Ensuring that batteries are safe and reliable at all temperatures and in all conditions, maximising their performance, and understanding how to recycle their components are all important to the economy and public well-being. But testing batteries can be extremely challenging.
“It’s important that firms get it right as this will boost sales and avoid the cost of product failures or accidents,” explains Professor Howey. “But battery testing is time-consuming, expensive, and requires specialist equipment. Until recently, there’s been no standard open-source way to store and share testing data – a major barrier to research and development.”
“Our aim was to develop an open-source database system which could be the ‘go to’ option for anyone working on this issue,” explains Howey. “To do this we needed to sort out some of the fundamentals of working with a huge number of non-comparable datasets and testing systems which had been developed using different methodologies.”
The Oxford team researched the best tools and software to declutter and organise data and worked with the Oxford Robotics Institute and Oxford Research Software Engineering Group to build a bespoke software package, Galvanalyser, which can extract data and put it into a standard format in a database.
The software was reviewed by international battery research partners to maximise usability, and firms and researchers can now install their own copy of the system and access the database through the web or via an Application Programming Interface.
“We’re delighted that so many researchers around the world have engaged with the tool already,” says Howey. “It means that in future, data can be exchanged and analysed more easily, speeding up battery design and development. But we are really just at the start of the process. Our aim is to facilitate a worldwide knowledge exchange about battery-testing, which can help to rapidly advance the field. This work on improving lab data management complements our wider research, for example on understanding battery ageing from field data.”

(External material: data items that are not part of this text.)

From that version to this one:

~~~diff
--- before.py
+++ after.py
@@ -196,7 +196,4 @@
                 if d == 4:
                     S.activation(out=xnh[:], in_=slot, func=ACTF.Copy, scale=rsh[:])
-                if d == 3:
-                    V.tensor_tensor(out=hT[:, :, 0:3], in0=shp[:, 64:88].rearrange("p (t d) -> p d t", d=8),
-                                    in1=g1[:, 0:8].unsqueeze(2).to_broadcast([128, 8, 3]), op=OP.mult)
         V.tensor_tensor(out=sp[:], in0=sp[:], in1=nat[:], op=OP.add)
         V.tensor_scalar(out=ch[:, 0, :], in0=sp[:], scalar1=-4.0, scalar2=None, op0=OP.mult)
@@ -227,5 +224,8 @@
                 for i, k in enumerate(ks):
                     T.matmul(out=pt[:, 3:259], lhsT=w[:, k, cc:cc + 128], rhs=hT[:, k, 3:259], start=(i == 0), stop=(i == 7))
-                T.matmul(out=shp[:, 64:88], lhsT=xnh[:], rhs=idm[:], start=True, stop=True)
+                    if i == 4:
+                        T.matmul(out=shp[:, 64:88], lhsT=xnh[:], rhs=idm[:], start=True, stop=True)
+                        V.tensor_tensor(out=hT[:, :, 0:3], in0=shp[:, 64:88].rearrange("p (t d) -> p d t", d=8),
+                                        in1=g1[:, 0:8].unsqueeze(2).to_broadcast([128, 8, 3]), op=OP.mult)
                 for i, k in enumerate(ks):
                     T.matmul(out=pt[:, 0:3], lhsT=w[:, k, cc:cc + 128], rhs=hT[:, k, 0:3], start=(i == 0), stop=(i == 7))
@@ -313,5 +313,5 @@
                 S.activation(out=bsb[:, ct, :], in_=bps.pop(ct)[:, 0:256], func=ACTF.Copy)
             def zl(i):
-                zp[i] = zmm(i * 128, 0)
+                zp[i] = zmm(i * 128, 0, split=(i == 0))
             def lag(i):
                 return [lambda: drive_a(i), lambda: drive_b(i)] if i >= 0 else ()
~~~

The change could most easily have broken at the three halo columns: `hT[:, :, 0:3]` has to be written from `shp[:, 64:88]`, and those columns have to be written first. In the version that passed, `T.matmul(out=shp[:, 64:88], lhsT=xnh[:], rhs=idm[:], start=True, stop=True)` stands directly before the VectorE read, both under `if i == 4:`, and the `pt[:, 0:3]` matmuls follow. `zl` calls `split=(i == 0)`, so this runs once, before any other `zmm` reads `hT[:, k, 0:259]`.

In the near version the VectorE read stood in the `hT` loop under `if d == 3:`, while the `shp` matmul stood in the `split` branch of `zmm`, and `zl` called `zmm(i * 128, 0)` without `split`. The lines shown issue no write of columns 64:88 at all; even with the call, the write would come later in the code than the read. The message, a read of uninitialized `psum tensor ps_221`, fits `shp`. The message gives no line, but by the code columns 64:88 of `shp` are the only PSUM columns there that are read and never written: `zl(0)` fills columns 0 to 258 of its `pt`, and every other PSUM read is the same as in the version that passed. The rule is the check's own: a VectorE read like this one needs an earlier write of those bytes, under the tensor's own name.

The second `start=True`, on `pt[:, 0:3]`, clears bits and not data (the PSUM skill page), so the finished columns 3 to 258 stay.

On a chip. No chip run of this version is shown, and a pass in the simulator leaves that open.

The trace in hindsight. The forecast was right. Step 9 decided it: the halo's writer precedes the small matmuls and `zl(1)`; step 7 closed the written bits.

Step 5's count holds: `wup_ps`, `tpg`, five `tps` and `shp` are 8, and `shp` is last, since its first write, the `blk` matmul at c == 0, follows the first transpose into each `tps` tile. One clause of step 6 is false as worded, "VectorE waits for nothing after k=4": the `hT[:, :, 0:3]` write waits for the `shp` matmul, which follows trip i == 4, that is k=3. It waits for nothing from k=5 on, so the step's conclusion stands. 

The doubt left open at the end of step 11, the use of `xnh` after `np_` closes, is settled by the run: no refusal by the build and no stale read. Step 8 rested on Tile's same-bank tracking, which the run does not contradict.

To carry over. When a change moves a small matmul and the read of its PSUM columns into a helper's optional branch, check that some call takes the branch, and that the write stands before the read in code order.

“The potential of battery development is huge. Long-distance, long-life, standardised batteries for electric cars – or even light but powerful batteries for airplanes – could transform the way we travel. And being able to store wind and solar power on a massive scale would bring down the cost of renewable energy to practically nothing. These things seem impossible now, but sharing big data on battery development could help us achieve them – and move us much closer towards a clean energy future.”
This work was part of the Pitch-In project, funded until 2021 through Research England’s Connecting Capability Fund.